Chronic liver disease





Anatomy, embryology, pathophysiology





  • The liver is located in the right upper quadrant of the abdomen below the diaphragm. It is mostly covered by ribs but the lower portion of the liver is palpable below the right costal margin. The liver is divided into four anatomic lobes: right, left, quadrate and caudate.



  • At the anterior surface of the liver, the falciform ligament separates the left and right lobes. The falciform ligament binds the liver to the anterior abdominal wall. At the visceral surface, the ligamentum teres separates the left and right lobes.



  • The quadrate and caudate lobes are adjoint with the right lobe. The quadrate lobe is demarcated by the gallbladder, porta hepatis and ligamentum teres. The caudate lobe is demarcated by the inferior vena cava, porta hepatis and ligamentum venosum.



  • The Couinaud classification divides liver tissue into eight segments. On a frontal view, segments 6 and 7 are not visible, as these are located posteriorly. The right border is formed by segments 5 and 8.



  • At embryologic day 22, the liver tissue starts developing from an endodermal thickening called the hepatic plate, which is located on the ventral side of the duodenum. Cells in the hepatic plate proliferate and develop into the hepatic diverticulum. The hepatic diverticulum gives rise to hepatoblasts, and from hepatoblasts to hepatocytes and bile canaliculi. At an embryological stage, the liver serves as a hematopoietic organ.

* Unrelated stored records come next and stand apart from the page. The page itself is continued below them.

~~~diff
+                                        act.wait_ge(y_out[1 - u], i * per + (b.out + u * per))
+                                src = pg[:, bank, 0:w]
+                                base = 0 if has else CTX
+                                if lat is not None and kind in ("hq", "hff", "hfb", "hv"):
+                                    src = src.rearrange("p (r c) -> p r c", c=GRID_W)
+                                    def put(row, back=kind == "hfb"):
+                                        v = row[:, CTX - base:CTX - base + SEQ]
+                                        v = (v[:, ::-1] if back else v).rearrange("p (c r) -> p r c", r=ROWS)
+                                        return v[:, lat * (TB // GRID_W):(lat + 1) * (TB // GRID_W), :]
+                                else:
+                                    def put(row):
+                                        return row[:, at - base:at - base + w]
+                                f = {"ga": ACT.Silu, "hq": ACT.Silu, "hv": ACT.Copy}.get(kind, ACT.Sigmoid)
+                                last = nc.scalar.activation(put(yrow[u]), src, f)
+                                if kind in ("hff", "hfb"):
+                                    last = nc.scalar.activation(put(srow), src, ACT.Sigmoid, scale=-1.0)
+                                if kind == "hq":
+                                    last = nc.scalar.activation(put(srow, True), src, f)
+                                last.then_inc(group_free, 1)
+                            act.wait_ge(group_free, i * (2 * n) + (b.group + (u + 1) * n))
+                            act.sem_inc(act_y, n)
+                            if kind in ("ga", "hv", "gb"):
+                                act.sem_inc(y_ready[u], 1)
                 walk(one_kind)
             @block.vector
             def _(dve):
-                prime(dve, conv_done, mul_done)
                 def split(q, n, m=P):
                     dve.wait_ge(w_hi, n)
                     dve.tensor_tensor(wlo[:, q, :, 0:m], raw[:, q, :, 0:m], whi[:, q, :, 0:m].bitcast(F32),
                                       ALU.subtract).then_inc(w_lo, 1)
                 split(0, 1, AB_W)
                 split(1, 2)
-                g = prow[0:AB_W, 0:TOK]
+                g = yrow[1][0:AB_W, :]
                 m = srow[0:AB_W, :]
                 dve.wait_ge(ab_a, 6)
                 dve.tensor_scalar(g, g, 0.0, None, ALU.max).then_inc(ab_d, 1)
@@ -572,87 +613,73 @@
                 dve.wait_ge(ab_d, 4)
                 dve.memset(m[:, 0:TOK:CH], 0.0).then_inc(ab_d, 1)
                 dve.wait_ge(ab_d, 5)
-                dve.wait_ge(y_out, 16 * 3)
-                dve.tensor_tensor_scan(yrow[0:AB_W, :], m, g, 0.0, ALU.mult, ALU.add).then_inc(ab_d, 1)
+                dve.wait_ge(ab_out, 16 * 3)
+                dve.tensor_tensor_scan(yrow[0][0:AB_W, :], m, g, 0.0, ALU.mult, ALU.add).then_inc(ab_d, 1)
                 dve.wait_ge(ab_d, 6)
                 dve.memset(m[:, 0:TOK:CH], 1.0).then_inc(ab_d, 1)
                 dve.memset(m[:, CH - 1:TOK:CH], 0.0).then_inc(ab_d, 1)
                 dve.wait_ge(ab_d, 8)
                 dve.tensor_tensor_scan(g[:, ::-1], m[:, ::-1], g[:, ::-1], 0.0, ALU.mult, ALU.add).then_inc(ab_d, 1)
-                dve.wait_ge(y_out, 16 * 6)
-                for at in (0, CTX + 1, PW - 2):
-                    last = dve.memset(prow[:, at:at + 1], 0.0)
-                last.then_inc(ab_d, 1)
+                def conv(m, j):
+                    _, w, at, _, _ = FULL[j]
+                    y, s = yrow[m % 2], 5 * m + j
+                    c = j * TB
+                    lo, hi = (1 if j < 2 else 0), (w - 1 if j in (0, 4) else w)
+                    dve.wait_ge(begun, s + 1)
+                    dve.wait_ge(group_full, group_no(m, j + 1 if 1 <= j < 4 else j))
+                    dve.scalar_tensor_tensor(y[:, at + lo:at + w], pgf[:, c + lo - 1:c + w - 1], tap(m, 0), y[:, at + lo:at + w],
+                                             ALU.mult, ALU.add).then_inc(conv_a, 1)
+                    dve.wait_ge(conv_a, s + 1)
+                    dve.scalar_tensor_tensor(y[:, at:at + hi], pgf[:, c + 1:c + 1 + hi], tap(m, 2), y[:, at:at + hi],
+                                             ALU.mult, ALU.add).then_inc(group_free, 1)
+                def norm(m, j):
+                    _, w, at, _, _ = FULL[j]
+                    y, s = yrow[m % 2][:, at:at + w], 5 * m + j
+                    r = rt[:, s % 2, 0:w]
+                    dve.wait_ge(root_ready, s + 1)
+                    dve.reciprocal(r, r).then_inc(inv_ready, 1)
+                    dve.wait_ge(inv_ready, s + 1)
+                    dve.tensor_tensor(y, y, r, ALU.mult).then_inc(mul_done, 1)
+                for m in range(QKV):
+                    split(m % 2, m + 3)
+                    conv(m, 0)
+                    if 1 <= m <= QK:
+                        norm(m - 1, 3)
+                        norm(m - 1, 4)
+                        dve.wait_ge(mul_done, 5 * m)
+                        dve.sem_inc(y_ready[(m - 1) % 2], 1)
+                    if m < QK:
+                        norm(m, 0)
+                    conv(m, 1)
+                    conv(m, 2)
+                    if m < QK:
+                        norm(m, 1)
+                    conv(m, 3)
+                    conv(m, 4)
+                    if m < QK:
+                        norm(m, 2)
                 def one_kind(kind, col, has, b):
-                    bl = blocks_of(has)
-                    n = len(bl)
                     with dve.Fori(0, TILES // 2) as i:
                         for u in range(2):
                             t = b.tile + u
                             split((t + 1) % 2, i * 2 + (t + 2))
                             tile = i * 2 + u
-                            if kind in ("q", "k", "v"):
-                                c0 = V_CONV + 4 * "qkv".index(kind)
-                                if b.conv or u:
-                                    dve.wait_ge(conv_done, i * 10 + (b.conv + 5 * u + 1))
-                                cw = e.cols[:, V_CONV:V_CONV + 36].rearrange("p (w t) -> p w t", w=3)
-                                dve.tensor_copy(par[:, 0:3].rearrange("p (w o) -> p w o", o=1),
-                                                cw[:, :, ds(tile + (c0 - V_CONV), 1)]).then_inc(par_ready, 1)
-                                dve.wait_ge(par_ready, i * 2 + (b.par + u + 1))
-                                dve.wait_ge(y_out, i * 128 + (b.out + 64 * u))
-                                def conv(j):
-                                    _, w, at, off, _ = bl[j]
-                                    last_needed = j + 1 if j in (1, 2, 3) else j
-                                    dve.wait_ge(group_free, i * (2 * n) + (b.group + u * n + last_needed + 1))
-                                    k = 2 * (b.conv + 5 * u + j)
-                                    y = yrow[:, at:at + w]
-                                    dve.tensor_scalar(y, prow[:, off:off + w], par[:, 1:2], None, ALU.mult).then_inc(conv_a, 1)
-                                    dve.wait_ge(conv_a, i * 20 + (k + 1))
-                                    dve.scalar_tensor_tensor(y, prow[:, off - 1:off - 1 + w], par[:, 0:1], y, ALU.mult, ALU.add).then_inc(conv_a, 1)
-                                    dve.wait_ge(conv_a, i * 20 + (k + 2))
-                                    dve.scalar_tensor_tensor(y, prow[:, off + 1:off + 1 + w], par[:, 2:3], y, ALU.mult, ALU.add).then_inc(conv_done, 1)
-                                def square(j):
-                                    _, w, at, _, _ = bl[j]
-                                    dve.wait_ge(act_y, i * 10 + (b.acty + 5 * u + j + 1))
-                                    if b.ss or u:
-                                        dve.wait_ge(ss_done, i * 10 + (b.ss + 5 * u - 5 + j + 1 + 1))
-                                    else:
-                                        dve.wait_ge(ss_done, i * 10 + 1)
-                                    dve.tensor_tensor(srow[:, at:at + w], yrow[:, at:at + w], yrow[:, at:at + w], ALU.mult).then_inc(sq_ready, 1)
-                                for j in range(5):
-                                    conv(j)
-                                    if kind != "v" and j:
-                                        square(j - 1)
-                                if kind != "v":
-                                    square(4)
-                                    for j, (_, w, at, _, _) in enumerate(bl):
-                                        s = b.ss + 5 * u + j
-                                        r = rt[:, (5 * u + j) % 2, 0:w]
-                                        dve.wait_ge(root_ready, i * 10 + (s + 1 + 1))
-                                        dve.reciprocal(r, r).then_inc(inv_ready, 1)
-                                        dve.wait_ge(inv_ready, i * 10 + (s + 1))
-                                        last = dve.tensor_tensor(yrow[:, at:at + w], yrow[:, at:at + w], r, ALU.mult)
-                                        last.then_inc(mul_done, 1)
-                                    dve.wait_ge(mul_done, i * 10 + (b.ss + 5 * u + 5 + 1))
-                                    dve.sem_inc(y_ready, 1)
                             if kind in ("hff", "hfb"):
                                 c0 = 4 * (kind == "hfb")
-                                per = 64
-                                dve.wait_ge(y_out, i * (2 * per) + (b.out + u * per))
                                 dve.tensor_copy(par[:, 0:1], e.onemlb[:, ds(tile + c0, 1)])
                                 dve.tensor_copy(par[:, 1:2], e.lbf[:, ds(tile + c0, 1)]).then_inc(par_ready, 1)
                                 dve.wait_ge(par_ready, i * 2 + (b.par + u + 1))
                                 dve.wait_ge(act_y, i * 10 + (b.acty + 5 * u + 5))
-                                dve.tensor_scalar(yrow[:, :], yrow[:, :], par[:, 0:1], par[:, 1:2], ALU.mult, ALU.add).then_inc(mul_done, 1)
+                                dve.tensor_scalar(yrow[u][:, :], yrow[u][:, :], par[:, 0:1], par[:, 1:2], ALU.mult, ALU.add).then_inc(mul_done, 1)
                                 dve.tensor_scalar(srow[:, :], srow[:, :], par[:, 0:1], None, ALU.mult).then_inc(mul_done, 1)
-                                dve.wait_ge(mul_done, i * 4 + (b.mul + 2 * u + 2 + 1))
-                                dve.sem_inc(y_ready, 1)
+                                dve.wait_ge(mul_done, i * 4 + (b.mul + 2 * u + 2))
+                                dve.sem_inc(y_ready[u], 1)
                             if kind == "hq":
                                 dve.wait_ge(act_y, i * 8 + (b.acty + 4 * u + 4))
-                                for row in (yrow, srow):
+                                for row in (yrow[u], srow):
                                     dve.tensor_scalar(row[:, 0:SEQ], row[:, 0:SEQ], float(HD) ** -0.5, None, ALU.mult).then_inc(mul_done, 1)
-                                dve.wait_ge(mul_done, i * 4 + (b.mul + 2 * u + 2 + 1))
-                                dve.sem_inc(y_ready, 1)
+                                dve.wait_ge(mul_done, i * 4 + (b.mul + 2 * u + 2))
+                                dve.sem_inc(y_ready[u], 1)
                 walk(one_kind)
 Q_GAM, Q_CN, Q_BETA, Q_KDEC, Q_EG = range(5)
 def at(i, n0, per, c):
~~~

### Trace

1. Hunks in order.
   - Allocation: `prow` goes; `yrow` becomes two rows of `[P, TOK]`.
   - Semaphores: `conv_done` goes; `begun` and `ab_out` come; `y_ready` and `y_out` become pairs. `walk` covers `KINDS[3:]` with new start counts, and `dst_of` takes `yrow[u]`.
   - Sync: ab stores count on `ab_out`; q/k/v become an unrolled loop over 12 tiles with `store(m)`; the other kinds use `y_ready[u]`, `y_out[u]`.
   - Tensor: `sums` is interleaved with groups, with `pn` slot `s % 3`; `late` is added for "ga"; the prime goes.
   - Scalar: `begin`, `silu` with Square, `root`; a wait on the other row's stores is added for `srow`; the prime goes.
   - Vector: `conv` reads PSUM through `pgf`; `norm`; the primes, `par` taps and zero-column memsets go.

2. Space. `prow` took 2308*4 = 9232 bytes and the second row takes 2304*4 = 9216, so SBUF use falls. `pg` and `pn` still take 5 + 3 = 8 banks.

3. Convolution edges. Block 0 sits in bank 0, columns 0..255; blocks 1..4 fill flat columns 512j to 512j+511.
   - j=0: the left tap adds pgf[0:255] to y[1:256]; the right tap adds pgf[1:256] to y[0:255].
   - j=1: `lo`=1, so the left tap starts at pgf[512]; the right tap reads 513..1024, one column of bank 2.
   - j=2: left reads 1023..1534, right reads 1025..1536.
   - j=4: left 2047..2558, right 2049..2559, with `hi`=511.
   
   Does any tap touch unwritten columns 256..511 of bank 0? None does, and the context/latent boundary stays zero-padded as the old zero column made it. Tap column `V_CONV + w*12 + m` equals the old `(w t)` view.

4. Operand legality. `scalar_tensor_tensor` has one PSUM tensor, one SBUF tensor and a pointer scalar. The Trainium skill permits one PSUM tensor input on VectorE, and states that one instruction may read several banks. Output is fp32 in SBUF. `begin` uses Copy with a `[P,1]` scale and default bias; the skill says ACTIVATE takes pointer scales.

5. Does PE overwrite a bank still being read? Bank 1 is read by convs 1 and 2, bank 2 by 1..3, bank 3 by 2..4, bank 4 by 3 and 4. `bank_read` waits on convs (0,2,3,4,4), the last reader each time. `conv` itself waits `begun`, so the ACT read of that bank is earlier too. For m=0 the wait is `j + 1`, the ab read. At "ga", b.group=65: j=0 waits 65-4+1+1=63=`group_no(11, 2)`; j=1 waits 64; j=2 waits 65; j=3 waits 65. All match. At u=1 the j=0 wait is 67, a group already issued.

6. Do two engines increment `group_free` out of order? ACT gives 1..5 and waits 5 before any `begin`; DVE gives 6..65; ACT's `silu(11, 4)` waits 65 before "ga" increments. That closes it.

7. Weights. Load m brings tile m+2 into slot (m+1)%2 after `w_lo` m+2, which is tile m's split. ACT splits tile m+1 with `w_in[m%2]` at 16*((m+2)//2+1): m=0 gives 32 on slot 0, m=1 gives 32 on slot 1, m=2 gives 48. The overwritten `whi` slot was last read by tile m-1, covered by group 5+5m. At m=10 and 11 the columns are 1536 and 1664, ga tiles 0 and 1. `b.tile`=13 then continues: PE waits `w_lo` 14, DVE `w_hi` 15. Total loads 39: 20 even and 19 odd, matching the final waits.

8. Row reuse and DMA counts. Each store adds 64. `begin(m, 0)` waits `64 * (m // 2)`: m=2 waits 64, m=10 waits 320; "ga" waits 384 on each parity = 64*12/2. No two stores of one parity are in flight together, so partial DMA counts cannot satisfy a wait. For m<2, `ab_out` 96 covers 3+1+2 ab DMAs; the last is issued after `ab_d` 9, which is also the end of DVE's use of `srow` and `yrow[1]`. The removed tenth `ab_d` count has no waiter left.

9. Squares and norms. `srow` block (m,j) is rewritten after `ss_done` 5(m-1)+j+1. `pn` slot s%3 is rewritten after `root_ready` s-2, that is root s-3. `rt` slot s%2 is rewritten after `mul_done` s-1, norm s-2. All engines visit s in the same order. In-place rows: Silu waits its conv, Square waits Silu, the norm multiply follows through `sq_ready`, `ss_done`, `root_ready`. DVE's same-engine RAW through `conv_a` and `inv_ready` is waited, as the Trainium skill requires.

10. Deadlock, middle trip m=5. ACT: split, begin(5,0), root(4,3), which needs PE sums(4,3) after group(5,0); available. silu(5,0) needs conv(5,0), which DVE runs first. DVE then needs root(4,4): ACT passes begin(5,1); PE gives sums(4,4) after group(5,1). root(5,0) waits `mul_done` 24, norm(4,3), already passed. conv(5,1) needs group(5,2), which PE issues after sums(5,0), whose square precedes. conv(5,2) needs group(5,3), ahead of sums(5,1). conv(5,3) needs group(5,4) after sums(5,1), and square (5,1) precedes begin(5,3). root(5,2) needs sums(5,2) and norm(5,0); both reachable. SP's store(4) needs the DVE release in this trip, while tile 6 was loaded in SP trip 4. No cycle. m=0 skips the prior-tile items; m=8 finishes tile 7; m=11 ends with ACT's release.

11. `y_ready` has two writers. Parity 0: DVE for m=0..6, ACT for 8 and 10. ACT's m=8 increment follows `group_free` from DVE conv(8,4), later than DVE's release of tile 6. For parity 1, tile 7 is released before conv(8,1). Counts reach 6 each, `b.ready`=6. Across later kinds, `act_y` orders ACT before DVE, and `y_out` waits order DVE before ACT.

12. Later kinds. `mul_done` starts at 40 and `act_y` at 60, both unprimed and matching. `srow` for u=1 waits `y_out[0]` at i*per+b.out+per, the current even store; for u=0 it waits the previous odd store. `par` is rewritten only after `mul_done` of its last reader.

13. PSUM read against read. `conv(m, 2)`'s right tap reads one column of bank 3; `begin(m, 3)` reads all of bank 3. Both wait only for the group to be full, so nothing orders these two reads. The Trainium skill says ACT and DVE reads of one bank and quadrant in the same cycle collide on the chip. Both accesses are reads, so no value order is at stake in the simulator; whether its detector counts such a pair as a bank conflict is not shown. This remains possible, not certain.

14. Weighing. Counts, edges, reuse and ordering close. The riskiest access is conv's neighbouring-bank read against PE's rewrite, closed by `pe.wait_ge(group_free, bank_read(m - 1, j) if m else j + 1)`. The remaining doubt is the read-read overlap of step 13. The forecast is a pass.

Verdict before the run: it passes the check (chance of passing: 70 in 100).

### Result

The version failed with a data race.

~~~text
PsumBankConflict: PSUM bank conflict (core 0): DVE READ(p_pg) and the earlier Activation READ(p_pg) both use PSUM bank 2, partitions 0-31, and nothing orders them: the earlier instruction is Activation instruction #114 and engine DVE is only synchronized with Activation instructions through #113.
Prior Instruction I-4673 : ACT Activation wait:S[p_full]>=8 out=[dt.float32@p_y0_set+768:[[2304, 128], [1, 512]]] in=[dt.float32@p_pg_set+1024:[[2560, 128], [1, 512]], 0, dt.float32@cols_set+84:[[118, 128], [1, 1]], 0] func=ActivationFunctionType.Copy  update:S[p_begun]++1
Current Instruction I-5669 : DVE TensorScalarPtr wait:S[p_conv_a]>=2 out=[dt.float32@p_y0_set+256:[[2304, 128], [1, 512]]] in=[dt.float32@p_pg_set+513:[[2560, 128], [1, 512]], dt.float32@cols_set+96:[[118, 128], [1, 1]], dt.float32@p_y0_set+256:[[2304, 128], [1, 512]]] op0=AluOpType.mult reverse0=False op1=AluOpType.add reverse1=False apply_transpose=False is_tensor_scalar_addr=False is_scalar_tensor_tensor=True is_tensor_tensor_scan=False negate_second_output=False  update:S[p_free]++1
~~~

  • Patients with hepatitis C, hepatitis B, alcoholism, nonalcoholic fatty liver disease, and autoimmune hepatitis may develop chronic liver disease (CLD). Depending on the primary etiology, these patients may present a liver profile with fibrosis, fat and/or iron accumulation.



Techniques


Magnetic resonance imaging





  • Fibrosis. For fibrosis assessment in CLD patients, several magnetic resonance imaging (MRI) techniques can be used, including conventional contrast enhanced MRI, double contrast enhanced MRI, diffusion weighted imaging, MR elastography, and MR perfusion imaging ( Fig. 15.1 ). In double contrast enhanced imaging, superparamagnetic iron oxide administration (SPIO) and gadolinium are used as contrast materials. In MR elastography, an external paddle produces a mechanical stimulus on the liver in a frequency between 40 to 120 Hz. Shear waves generated by the paddle are monitored, and the shear wave velocity is calculated. Diffusion weighted imaging (DWI) monitors the diffusion of protons and signal loss during this process. Interpretation of DWI is based on calculation of apparent diffusion coefficient (ADC) values. ADC is calculated by measuring the signal loss between two b values (b value = strength of the diffusion weighting). In MRI perfusion imaging, hemodynamic changes in a fibrotic liver can be evaluated after bolus injection of contrast using kinetic models of dynamic image data.




    Fig. 15.1


    Parenchymal nodularity with bridging bands of fibrosis. The axial, moderately T2-weighted, fat-suppressed images at baseline (A) and follow-up (B) portray advanced cirrhosis reflected by diffuse nodularity with intervening reticular hyperintensity, corresponding to fibrosis with worsening ascites. Comparing the out of-phase (C) with the in-phase (D) images reveals susceptibility artifact arising from the parenchymal (siderotic) nodules because of their iron content.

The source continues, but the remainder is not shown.